• Remembering and Forgetting

    A sermon preached on 14 November 2021

    We live in precedented times.

    Oh yes, I know what everyone has been saying for the best part of the last two years. They’ve been saying that we live in unprecedented times.

    Times we could never have imagined.

    Times we could never have foreseen.

    Times that were different to every time before them.

    Yes, said, every newspaper and media outlet.

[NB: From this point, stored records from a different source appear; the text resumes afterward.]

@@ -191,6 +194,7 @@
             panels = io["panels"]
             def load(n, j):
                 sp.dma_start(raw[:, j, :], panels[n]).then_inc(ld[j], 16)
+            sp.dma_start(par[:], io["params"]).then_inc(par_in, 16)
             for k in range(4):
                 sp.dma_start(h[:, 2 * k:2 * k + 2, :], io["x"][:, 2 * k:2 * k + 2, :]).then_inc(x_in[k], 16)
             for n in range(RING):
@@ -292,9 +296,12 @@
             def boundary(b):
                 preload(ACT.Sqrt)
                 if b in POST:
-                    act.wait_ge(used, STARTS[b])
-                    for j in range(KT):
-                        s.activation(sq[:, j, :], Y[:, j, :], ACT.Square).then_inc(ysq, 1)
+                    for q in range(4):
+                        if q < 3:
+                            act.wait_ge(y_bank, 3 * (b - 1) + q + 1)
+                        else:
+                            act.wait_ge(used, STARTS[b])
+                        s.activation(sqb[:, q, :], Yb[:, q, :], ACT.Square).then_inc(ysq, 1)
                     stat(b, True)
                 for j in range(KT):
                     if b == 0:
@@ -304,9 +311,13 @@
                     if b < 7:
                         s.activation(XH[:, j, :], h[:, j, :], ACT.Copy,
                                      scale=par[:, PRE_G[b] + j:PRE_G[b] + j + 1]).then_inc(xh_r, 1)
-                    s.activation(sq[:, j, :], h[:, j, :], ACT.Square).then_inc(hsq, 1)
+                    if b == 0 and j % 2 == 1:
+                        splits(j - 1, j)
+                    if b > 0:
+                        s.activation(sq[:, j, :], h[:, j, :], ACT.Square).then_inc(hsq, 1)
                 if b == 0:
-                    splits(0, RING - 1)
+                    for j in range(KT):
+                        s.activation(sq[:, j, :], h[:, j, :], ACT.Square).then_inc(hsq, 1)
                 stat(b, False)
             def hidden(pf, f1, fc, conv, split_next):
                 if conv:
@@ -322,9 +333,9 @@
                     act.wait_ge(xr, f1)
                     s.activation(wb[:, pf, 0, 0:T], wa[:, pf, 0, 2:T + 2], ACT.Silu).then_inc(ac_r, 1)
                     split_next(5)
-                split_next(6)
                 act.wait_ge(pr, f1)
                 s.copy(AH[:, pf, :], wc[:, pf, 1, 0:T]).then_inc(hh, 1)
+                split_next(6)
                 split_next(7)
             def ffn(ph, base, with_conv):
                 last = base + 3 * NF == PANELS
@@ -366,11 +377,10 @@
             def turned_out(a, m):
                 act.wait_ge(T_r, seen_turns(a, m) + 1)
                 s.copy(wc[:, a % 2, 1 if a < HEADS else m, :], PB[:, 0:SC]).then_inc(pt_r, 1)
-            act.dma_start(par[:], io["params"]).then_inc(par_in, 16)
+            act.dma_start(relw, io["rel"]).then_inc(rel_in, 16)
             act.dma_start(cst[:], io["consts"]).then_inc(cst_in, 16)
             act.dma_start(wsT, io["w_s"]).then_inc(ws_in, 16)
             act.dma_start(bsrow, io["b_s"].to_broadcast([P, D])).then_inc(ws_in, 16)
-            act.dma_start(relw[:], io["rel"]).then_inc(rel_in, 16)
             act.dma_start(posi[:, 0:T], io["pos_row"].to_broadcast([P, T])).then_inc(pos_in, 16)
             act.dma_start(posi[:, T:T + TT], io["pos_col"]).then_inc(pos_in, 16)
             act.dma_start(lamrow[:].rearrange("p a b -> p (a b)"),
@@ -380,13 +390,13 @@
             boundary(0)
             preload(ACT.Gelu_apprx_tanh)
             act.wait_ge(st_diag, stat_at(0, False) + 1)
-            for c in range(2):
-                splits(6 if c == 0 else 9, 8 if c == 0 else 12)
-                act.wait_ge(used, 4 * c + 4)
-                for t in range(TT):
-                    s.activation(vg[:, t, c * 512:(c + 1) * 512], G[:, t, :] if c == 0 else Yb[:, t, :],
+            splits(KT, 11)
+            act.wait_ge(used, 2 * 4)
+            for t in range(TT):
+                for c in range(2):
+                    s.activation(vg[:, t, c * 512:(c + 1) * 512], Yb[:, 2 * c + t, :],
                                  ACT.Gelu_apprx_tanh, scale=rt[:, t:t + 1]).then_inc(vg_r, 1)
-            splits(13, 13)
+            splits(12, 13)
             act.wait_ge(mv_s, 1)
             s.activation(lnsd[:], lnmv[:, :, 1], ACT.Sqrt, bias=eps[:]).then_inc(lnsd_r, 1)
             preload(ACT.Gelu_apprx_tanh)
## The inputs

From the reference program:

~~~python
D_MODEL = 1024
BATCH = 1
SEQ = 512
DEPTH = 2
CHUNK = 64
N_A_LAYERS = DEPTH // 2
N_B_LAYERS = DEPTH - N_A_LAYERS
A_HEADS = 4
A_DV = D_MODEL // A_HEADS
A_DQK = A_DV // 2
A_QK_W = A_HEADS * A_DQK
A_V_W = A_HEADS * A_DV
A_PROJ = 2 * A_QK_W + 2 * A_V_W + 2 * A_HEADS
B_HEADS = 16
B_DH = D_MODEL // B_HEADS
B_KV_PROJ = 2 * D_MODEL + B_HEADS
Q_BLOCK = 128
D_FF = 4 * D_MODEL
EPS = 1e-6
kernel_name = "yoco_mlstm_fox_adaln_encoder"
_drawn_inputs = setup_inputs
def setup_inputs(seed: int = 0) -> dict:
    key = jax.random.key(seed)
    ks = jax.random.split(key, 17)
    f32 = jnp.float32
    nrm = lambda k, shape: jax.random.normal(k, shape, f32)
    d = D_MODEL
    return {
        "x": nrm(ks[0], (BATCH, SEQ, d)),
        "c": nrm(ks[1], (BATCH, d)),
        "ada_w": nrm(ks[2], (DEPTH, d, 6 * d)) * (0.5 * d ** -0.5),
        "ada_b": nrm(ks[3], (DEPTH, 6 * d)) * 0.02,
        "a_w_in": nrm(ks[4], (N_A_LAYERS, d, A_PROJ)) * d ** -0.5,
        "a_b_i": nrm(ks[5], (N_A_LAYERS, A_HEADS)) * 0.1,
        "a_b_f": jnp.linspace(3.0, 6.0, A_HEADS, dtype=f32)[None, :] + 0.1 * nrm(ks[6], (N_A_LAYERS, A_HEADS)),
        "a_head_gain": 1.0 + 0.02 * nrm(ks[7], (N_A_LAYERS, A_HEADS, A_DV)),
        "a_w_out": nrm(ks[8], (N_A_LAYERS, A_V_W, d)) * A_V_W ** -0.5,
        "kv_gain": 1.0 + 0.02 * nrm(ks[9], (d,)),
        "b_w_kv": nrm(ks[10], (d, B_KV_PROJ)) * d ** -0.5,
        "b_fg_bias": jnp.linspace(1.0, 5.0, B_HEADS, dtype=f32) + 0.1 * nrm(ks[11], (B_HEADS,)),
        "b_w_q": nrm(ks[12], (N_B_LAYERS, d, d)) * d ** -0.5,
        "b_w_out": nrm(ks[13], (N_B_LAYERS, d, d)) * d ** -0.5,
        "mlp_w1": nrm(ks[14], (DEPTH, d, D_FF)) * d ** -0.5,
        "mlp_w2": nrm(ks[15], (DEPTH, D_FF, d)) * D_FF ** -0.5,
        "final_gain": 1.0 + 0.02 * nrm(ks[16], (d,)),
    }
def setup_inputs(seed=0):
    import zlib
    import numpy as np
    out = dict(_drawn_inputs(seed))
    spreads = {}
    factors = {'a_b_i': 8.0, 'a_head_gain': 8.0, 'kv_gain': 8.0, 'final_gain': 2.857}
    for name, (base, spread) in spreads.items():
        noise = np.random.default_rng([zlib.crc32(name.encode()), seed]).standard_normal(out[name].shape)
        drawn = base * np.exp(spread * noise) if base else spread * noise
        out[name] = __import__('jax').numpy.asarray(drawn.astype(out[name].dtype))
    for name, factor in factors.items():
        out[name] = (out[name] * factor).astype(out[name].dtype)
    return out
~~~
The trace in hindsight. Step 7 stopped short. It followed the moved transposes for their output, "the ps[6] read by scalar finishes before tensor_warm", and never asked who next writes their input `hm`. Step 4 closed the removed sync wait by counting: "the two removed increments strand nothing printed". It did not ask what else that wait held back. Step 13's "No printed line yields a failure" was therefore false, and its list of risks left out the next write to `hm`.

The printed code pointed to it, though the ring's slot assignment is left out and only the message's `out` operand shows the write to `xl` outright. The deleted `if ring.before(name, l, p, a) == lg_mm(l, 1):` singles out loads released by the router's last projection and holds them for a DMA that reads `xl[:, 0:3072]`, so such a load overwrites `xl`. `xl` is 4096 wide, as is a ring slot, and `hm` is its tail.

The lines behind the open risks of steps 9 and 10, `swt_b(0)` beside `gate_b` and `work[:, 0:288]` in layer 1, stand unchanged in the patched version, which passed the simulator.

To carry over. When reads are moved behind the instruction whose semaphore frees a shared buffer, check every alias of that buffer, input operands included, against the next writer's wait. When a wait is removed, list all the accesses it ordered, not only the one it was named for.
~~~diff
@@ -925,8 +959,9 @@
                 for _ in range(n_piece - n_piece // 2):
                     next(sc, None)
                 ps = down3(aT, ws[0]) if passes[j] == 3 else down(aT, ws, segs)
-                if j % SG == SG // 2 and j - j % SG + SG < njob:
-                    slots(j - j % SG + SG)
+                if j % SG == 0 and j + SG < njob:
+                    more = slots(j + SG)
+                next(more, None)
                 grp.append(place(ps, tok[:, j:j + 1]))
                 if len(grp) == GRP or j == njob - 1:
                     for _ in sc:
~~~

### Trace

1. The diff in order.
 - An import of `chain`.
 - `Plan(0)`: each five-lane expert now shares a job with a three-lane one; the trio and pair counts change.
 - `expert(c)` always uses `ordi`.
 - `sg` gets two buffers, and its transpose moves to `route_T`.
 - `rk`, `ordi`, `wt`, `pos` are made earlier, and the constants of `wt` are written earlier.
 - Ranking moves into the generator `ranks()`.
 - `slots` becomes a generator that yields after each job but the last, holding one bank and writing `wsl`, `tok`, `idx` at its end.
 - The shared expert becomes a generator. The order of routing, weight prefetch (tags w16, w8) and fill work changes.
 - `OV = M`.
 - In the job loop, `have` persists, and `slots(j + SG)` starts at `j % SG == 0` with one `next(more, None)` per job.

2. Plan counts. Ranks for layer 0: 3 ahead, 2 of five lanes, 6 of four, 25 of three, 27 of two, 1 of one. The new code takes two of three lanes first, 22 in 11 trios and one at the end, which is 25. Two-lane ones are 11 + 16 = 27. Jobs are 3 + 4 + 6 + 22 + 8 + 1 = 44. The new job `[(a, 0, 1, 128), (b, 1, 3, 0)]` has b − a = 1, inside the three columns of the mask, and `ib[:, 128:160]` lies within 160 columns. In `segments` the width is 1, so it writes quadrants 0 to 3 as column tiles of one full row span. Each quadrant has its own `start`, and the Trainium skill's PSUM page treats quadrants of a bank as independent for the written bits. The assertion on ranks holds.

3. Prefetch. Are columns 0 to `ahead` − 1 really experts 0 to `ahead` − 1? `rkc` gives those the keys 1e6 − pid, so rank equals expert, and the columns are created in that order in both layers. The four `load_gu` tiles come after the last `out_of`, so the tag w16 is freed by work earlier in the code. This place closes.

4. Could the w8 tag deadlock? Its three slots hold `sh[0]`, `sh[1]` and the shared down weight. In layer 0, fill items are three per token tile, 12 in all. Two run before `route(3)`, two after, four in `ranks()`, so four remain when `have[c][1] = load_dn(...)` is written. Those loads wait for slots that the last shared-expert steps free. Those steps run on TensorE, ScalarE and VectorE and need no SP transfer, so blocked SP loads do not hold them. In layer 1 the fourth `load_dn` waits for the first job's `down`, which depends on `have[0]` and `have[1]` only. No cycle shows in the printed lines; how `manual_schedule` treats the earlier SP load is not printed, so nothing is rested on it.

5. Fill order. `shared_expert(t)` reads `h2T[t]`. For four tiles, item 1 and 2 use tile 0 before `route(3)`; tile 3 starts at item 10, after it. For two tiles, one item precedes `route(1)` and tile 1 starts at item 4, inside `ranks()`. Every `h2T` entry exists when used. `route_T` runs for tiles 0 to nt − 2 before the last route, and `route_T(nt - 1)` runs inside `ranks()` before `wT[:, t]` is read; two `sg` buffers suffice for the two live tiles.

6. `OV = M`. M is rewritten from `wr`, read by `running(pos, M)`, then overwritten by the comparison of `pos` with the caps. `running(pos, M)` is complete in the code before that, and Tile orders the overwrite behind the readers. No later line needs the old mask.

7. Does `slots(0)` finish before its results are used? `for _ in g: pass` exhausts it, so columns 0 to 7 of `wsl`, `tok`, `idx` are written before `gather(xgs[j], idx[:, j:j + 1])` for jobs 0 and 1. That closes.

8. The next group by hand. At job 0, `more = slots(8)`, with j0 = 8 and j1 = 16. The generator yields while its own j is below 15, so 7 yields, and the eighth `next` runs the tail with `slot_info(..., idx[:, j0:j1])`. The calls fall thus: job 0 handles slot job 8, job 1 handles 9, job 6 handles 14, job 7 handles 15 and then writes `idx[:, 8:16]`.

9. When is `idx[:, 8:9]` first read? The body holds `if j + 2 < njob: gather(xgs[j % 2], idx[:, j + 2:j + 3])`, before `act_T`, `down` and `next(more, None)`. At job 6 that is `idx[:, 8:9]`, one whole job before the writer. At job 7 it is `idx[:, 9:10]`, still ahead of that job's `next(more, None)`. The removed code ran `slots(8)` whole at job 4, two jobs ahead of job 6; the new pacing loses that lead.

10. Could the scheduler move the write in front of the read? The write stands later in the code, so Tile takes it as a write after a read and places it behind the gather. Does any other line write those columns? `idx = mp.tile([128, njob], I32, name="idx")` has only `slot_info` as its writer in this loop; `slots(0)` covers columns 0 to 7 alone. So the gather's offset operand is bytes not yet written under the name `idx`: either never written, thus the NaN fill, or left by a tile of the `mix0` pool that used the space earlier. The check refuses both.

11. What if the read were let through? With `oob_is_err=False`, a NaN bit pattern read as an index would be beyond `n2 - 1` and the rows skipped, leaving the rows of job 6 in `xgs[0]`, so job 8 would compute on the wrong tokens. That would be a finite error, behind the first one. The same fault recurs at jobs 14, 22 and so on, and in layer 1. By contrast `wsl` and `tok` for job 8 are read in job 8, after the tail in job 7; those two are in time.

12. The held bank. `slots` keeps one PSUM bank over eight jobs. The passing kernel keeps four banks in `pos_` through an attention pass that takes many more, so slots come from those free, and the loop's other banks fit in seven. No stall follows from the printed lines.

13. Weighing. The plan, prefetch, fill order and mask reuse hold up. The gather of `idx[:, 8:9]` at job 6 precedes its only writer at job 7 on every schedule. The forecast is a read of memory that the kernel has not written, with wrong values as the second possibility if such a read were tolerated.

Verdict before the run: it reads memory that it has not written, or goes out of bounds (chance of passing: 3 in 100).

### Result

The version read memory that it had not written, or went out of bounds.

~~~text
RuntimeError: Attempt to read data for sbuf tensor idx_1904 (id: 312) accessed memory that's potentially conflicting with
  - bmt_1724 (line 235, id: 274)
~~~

These are unprecedented times.

    But we only think that these times are unprecedented because in order to cope and survive, our species has developed ways of forgetting things alongside ways of remembering them.

    I think I may already have spoken from the pulpit about the dinner that I had just before lockdown when someone connected to the debate about how to address the climate crisis said to me, “We’ve just got to turn to the apocalyptic passages in the bible – it is the apocalypse that makes most sense now”.

    The gospel reading today has more than a whiff of the apocalypse about it.

    Nation will rise against nation and kingdom against kingdom; there will be earthquakes in various places, there will be famines. This is but the beginning of the birthpangs.

    It is easy to get carried away with this kind of thing. Easy to see that it predicts our own panic, our own fears, our own sense of desperation.

    In my wanderings through different religious experiences before I found the practice of faith that I now have, I met the apocalyptic in several places. And prophets too sometimes – prophets of doom who could see the signs of the end times all around. And thought that bad things happened to remind people to turn to God because God is cross.

    And some of them would take it far too far, trying to use all kinds on nonsense to predict the precise time and date on which the world would come to an end and Christ would return to save the saved and damn the damned.

    Many of them were harmless despite their gloom. Some were trouble though.

    And as I’ve grown older, I’ve learned that there’s more to be learned about God by seeing the good things in life as reasons to turn to God in thankfulness rather than seeing the bad things in life as reasons to conjure up a God wants to harm us.

    God never desires our harm. Not for a moment.

    We are God’s beloved. Not the object of God’s anger.

    Beloved in times of war. Beloved in times of plague. Beloved in times of famine.

    Beloved when we need most to be beloved.

    When bad things happen they remind me now that God is good. And God loves us in the places where we are afraid most of all.

    When we turn to the apocalyptic in the bible for our readings – and a lot of them come to us in the lectionary over the next few weeks, it is important to remember that we are not reading fortune cookies. These are not predictions of what’s coming next.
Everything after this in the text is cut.